Delegation to Other Health Care Workers

Delegation affects nurses who are dealing with the harsh reality of financial constraint in the health care sector. When traditional nursing tasks are delegated to other health care workers, nurses are concerned about patient safety, quality of care and their own responsibility.

1. What is delegation?
Delegation occurs when either the employer or the nurse transfers authority to a health care worker in a selected situation to do work traditionally performed by a nurse.

Legislation defines the practice of nursing in very broad terms. The essence of nursing practice is the application of the nursing process,1 which provides the foundation for nursing diagnosis, outcome identification, and care planning. Nurses should not delegate these responsibilities. For example, an unlicensed worker may measure vital signs but the nurse analyzes the data for comprehensive assessment, nursing diagnosis, and planning care.

2. Who is responsible for what?
Responsibility for delegation is shared between the employer, the nurse and the other health care worker.

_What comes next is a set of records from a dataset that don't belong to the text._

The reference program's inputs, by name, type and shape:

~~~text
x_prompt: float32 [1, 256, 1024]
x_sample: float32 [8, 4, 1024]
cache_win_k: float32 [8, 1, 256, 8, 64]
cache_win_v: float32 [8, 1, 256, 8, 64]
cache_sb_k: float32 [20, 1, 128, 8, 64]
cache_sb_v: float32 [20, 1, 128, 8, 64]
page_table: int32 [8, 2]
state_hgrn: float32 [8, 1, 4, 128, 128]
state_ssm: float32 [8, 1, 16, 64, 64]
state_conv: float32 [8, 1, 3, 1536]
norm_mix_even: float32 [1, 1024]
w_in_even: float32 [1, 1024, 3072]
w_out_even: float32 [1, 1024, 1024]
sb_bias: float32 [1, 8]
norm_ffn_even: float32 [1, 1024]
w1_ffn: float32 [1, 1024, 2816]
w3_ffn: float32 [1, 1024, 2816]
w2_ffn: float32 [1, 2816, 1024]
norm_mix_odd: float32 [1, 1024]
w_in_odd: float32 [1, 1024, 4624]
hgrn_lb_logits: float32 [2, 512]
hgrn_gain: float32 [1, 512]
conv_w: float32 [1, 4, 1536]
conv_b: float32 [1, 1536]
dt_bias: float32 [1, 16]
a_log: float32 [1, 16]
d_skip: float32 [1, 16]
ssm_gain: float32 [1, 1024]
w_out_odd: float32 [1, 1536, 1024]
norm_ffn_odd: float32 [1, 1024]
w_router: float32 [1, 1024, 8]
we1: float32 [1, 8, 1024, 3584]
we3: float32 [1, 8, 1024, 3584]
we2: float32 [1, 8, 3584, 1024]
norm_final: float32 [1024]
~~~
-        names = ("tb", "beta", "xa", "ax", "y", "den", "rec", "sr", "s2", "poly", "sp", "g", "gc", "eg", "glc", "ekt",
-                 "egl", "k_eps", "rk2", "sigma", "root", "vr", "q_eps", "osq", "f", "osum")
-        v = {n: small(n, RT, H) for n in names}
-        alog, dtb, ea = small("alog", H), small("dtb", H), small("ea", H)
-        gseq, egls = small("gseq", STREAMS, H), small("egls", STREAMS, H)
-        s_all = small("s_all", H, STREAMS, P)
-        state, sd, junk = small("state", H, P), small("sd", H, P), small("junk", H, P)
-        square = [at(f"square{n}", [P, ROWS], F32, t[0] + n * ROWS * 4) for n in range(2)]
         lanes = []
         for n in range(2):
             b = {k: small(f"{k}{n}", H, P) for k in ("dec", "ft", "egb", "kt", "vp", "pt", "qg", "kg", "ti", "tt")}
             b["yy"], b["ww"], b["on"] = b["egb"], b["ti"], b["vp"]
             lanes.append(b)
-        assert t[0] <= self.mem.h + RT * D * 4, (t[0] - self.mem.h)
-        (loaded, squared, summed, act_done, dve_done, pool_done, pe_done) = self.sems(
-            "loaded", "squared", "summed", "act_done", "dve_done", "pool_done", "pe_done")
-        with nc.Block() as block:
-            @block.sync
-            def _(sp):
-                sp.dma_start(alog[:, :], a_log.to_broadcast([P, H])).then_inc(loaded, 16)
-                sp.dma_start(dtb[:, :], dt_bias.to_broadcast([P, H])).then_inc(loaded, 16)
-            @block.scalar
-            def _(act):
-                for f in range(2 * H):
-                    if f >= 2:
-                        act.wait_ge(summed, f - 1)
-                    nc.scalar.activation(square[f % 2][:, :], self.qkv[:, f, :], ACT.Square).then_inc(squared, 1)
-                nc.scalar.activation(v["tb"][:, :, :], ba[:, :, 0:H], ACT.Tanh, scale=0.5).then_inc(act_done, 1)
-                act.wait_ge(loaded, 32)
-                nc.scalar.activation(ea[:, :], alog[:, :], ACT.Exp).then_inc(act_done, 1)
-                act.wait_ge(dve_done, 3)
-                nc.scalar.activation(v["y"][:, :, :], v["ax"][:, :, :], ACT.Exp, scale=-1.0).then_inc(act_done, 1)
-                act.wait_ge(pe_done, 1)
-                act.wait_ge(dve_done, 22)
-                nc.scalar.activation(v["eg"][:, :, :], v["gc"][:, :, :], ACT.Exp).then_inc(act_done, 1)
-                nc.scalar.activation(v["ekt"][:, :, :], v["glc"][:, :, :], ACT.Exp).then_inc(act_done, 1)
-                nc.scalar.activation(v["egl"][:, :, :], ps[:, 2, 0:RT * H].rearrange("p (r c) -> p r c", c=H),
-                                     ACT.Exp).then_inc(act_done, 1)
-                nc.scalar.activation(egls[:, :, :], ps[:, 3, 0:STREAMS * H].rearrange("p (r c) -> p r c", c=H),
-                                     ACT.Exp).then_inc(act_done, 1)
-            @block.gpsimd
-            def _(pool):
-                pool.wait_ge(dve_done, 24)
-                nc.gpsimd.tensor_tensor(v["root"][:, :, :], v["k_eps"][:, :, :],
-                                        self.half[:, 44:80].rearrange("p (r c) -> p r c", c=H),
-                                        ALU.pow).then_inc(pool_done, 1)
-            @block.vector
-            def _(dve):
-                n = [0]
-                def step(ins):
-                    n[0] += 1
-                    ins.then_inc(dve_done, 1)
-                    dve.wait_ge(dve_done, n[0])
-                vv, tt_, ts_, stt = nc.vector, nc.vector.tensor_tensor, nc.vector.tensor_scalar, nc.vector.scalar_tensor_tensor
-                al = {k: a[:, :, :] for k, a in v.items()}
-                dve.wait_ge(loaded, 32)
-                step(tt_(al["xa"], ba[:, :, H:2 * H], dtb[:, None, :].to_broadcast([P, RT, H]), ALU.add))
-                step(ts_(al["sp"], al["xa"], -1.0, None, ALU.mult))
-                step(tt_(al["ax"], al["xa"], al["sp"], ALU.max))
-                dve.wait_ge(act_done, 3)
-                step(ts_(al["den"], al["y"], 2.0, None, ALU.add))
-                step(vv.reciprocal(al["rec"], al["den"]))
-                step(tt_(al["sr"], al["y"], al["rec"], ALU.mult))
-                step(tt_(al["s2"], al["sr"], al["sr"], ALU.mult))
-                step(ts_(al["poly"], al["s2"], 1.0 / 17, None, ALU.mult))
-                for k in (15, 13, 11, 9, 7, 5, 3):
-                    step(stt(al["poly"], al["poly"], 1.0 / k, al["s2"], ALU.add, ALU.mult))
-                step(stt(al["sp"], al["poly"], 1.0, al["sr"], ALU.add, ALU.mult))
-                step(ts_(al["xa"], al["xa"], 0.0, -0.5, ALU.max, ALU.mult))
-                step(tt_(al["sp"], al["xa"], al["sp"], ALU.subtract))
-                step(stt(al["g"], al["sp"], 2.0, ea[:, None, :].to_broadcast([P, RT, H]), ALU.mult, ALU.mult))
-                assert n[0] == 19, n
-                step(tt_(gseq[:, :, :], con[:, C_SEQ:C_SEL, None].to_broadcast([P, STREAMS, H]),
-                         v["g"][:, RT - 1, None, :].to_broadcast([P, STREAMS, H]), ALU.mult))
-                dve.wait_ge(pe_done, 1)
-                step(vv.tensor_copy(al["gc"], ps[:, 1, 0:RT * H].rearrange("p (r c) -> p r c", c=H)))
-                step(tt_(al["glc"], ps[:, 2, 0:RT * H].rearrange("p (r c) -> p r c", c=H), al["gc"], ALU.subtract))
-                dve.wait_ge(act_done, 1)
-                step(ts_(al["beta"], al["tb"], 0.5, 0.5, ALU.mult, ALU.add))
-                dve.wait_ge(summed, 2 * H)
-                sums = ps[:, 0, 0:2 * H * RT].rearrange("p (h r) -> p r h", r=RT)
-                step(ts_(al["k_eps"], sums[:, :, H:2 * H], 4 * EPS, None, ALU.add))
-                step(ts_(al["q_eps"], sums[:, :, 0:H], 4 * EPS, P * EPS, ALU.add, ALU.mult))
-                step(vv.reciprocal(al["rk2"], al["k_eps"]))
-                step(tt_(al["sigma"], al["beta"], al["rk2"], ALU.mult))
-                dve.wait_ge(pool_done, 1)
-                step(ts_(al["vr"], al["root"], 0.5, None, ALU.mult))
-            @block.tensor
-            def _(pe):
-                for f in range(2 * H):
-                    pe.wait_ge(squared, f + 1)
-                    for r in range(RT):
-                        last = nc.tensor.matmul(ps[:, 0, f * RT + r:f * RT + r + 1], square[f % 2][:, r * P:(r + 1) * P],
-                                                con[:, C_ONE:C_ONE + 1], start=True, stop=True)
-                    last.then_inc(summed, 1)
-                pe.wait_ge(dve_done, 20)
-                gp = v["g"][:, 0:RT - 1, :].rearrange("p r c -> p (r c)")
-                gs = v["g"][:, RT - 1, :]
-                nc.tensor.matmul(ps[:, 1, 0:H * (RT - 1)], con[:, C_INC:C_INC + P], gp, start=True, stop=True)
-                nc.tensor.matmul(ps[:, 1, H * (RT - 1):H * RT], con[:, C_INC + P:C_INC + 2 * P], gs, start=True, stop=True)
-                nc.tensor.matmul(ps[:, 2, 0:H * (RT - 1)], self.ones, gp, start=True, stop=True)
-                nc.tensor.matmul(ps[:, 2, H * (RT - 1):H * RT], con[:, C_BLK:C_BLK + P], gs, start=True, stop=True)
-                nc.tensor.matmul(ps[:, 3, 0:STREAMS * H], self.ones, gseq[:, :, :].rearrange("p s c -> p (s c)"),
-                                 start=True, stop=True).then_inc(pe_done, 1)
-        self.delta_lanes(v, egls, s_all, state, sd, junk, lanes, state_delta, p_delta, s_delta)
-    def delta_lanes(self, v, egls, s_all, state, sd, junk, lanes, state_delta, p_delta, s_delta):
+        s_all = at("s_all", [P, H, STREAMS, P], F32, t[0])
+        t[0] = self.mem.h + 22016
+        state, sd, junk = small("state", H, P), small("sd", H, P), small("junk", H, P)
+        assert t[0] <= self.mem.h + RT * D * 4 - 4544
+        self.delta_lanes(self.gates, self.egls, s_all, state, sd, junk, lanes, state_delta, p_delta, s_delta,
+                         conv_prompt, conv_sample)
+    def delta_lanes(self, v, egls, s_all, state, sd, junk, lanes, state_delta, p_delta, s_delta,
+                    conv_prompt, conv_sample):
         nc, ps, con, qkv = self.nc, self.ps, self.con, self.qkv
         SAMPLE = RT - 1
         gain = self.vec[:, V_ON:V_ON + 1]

a) The employer is legally responsible for hiring appropriate staff and for establishing written policies and procedures on delegation, including who the delegator is (facility or nurse), workers to whom authority has been or can be delegated, the process for delegation, and guidelines for care. Differences in roles of nurses and other health care workers must be reflected in policies. The employer is also responsible for: providing adequate education, training, and assessment of the competence of health care workers; establishing and maintaining quality control measures to ensure competent care; ensuring adequate supervision of health care workers; and prohibiting delegation when no suitably qualified health care worker is available.

b) The nurse is responsible for knowing the work approved for delegation by the employer and the circumstances under which work may be delegated. She is also responsible for making an appropriate decision to delegate and for adequately supervising health care workers.

In order to determine whether a decision to delegate is appropriate, the nurse must take into account the employer’s policies; patient needs; complexity of health problems; the health care worker’s job description, knowledge base, and demonstrated competency; the knowledge needed to deliver the care required; the predictability of the anticipated outcome and specific risk factors.

Because the nurse is responsible for evaluating nursing care by monitoring patient outcomes, she must supervise workers to whom she has delegated. Supervision entails initial direction, periodic inspection and corrective action when needed.

c) The health care worker is responsible for having sufficient knowledge, skill, and judgment to accept delegation. The health care worker is also responsible for: following policies and procedures; performing tasks and giving care safely, effectively and ethically; documenting the care given; reporting observations and patient information to the nurse supervising the patient’s care; and refusing to accept delegation of those acts for which she is not competent.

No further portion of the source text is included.